RFC Merged compute image

2026-01-15 17:32:56 +00:00 · 2024-04-02 16:12:12 +01:00
parent 90a8ff55fa
commit efaf2c6663
1 changed files with 54 additions and 0 deletions
--- a/docs/rfcs/033-merged-compute-image.md
+++ b/docs/rfcs/033-merged-compute-image.md
@@ -0,0 +1,54 @@
+## Merged compute image
+https://github.com/neondatabase/neon/issues/6685
+
+### Motivation:
+It's hard to manage compute pools for 3 Postgres versions.  

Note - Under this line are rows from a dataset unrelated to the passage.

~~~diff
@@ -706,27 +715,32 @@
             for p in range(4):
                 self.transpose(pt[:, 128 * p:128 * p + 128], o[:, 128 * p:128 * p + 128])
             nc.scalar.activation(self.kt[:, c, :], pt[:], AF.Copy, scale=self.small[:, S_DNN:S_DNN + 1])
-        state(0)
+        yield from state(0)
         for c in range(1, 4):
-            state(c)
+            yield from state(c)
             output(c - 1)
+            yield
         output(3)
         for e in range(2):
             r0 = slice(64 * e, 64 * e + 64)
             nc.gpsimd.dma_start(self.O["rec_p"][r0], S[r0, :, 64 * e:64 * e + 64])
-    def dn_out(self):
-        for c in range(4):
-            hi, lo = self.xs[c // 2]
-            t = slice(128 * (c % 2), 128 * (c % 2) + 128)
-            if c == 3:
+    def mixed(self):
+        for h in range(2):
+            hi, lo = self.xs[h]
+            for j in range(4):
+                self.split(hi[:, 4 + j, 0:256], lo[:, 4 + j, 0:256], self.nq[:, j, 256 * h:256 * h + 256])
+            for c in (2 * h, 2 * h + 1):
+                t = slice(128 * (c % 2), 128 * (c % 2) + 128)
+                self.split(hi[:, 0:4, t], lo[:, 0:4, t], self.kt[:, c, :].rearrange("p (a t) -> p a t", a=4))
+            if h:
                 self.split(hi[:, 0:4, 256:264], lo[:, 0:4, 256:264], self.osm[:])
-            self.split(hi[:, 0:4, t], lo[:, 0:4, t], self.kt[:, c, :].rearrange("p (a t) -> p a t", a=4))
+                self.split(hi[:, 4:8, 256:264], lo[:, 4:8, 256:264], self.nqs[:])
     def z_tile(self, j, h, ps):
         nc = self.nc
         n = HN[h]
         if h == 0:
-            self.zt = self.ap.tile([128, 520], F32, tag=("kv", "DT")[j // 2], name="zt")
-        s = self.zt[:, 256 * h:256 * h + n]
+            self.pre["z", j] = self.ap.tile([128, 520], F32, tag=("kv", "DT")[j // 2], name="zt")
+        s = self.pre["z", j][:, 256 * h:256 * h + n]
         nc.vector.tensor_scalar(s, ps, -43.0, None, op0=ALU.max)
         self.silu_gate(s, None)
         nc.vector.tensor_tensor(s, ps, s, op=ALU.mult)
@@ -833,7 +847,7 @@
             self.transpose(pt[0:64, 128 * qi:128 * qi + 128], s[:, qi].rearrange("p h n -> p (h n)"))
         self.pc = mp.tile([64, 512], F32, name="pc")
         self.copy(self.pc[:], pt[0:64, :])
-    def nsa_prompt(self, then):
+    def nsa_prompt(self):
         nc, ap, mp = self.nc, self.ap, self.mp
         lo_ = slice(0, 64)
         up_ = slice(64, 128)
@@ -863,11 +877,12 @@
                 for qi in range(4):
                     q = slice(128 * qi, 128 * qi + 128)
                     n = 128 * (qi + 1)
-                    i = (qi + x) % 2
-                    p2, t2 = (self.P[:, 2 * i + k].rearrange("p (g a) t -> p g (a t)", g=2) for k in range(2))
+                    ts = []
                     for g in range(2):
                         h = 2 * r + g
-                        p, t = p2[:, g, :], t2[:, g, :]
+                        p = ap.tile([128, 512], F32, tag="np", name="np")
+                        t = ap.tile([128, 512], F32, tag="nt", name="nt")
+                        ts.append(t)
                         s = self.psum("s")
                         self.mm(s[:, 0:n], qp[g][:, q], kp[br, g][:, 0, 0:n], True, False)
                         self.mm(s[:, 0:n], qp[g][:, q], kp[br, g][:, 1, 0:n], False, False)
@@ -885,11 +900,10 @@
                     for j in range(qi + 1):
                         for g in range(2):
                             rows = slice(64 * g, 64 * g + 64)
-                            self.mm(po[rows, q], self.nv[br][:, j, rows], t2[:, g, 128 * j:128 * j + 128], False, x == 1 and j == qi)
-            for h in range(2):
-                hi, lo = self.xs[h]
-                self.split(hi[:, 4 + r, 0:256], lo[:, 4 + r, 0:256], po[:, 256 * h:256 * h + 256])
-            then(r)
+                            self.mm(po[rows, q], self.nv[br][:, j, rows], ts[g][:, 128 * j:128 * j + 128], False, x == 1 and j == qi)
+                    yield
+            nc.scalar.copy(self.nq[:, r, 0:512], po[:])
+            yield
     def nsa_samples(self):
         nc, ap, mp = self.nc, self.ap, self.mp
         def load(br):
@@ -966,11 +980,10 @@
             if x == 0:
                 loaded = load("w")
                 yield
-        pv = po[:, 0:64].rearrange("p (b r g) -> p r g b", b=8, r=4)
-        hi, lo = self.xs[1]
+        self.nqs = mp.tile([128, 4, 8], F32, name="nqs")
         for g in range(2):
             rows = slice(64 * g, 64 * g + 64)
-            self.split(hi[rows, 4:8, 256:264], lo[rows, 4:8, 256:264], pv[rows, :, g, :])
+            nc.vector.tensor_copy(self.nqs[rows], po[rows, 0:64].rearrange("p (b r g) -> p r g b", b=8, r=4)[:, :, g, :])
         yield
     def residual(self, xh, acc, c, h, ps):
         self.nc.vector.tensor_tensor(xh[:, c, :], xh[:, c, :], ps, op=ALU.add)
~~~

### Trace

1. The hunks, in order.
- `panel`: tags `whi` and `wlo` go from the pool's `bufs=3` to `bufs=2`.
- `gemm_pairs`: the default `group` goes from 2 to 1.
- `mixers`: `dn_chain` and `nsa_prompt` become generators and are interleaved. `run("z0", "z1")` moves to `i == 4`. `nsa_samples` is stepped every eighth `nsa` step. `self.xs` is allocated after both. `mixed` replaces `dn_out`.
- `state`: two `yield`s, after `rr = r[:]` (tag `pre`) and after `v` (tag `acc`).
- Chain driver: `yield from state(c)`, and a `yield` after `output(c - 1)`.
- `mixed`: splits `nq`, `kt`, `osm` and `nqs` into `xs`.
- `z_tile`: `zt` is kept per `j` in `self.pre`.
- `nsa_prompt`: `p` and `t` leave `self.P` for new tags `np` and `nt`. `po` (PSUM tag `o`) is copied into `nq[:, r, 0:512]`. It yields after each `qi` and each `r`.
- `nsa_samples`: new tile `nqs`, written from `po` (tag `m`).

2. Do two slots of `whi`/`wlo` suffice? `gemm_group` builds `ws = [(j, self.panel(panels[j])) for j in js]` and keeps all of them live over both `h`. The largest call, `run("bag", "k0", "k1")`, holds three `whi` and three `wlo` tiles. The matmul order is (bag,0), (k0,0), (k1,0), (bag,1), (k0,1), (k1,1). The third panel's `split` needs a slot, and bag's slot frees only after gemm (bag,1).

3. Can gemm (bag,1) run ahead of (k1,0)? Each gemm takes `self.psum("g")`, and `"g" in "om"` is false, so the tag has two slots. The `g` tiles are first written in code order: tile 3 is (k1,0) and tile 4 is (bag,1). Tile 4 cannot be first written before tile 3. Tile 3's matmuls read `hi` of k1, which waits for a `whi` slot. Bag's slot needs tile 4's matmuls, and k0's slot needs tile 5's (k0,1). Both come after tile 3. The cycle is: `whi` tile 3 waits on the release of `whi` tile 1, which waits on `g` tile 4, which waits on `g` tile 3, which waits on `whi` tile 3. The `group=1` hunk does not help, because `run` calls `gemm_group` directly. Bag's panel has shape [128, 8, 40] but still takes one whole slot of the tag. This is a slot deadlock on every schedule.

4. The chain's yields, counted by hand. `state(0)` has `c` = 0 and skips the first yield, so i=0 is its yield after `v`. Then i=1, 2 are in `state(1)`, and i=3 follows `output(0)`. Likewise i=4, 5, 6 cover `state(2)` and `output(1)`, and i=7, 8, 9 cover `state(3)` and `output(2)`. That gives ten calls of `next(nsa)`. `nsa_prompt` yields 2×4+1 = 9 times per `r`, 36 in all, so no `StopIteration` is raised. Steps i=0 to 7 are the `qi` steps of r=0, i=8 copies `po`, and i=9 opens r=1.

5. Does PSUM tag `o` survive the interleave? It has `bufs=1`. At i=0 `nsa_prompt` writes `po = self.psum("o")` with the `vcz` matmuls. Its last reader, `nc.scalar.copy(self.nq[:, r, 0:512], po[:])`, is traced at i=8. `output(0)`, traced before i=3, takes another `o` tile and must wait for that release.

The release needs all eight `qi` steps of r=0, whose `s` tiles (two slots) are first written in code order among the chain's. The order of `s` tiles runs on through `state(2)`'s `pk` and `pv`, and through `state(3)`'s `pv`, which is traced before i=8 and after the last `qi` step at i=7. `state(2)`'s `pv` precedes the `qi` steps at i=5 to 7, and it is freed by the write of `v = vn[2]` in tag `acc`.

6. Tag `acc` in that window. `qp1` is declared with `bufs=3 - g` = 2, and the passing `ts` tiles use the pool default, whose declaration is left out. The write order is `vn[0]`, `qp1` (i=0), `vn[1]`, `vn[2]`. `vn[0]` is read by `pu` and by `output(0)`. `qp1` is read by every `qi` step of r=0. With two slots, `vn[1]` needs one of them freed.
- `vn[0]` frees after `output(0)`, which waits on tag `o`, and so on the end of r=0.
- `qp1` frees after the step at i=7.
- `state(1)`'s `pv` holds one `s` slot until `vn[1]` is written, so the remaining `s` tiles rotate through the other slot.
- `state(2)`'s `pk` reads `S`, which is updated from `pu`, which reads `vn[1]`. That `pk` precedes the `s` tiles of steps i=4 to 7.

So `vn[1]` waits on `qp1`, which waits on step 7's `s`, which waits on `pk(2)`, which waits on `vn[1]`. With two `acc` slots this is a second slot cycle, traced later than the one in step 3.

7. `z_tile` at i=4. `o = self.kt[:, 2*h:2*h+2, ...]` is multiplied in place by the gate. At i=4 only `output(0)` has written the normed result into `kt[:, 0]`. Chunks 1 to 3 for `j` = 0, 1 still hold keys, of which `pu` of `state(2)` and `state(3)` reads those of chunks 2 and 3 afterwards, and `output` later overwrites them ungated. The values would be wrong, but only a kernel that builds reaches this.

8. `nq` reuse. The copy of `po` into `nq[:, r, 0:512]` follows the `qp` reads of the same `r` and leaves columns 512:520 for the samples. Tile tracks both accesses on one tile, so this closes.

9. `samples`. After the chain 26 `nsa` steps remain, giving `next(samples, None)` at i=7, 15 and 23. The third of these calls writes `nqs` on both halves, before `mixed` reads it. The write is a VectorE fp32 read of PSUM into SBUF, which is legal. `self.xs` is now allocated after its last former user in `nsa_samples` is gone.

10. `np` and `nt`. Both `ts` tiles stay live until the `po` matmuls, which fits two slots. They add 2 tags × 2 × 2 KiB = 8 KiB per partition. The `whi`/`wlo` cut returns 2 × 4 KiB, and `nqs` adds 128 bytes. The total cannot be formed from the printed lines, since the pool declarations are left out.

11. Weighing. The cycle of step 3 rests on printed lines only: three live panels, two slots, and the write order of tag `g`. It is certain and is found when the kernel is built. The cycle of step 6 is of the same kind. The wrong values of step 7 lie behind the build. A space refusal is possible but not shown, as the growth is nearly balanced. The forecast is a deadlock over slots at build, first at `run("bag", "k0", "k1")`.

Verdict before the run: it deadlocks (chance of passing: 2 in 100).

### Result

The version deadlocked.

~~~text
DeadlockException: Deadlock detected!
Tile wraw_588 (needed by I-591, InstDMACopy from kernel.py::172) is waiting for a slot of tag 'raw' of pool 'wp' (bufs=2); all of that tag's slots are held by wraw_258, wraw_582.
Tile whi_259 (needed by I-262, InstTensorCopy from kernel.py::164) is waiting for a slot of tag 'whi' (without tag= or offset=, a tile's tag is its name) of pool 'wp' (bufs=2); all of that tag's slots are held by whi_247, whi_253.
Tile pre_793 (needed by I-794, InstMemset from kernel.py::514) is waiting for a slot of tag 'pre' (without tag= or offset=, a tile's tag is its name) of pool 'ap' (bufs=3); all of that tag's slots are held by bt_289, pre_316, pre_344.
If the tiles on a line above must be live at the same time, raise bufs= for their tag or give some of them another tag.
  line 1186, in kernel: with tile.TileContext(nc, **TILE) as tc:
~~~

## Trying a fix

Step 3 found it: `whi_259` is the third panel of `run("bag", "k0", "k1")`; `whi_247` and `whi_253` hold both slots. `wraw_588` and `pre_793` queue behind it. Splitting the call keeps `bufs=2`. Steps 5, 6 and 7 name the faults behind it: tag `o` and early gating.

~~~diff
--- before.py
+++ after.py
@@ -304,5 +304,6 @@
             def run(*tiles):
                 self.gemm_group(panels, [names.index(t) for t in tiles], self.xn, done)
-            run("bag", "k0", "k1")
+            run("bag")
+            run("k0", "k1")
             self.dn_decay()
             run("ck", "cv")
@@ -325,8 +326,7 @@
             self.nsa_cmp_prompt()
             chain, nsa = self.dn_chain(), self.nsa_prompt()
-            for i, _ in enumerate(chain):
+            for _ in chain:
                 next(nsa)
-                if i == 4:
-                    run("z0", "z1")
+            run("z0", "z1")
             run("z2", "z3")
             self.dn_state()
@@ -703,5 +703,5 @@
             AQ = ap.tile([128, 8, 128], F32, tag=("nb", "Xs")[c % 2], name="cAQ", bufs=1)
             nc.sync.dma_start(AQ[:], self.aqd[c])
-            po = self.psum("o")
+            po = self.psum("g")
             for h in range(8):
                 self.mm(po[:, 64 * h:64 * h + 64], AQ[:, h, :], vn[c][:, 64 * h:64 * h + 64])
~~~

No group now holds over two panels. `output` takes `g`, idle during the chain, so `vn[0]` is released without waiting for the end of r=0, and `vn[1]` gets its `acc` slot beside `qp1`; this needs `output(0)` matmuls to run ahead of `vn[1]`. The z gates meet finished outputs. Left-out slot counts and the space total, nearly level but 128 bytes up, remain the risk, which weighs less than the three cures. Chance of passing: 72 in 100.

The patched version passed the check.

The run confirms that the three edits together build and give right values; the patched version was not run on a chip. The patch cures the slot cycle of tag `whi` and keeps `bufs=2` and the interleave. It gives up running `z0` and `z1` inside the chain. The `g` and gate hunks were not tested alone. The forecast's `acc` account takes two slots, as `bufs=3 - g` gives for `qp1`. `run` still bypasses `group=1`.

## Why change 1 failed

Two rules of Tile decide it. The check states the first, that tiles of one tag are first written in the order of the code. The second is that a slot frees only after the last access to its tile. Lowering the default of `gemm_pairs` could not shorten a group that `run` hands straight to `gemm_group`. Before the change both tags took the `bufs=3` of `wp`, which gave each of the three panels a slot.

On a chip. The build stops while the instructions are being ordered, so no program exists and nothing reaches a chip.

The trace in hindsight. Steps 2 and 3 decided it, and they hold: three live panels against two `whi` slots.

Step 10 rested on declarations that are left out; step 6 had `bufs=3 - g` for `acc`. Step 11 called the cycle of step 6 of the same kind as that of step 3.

+(we have a compute image for each version of Postgres (currently, it's 3 for neonVM and 3 for k8s pods; eventually, we will have only neonVMs)).
+We can try putting all Postgres versions into a single image, which should dramatically improve pool usage.
+
+### TODO
+#### Compute code changes:
+
+1. Create merged compute image https://github.com/neondatabase/neon/pull/6808
+2. Pass compute version in spec from control-plane
+3. Change path to the postgres in compute_ctl. Now it is not specified explicitly.
+   `compute_ctl` has `pgbin` and `pgdata` arguments, now they are used only in tests.
+3.  Make changes to custom_extension code - fix path handling.
+
+#### Control-plane changes:
+1. Pass compute version in spec from control-plane
+2. Remove old logic of VM pools management
+
+#### Prewarm changes:
+Currently, for pooled VMs, we prewarm postgres to improve cold start speed
+```
+    // If this is a pooled VM, prewarm before starting HTTP server and becoming
+    // available for binding. Prewarming helps Postgres start quicker later,
+    // because QEMU will already have it's memory allocated from the host, and
+    // the necessary binaries will already be cached.
+```
+
+Prewarm = initdb + start postgres + rm pgdata
+
+Q: How should we do prewarm, if we don't know in adwance, what version of postgres will be used?
+I see two options:
+- use versioned pgdata directories and run prewarm operations for all existing versions.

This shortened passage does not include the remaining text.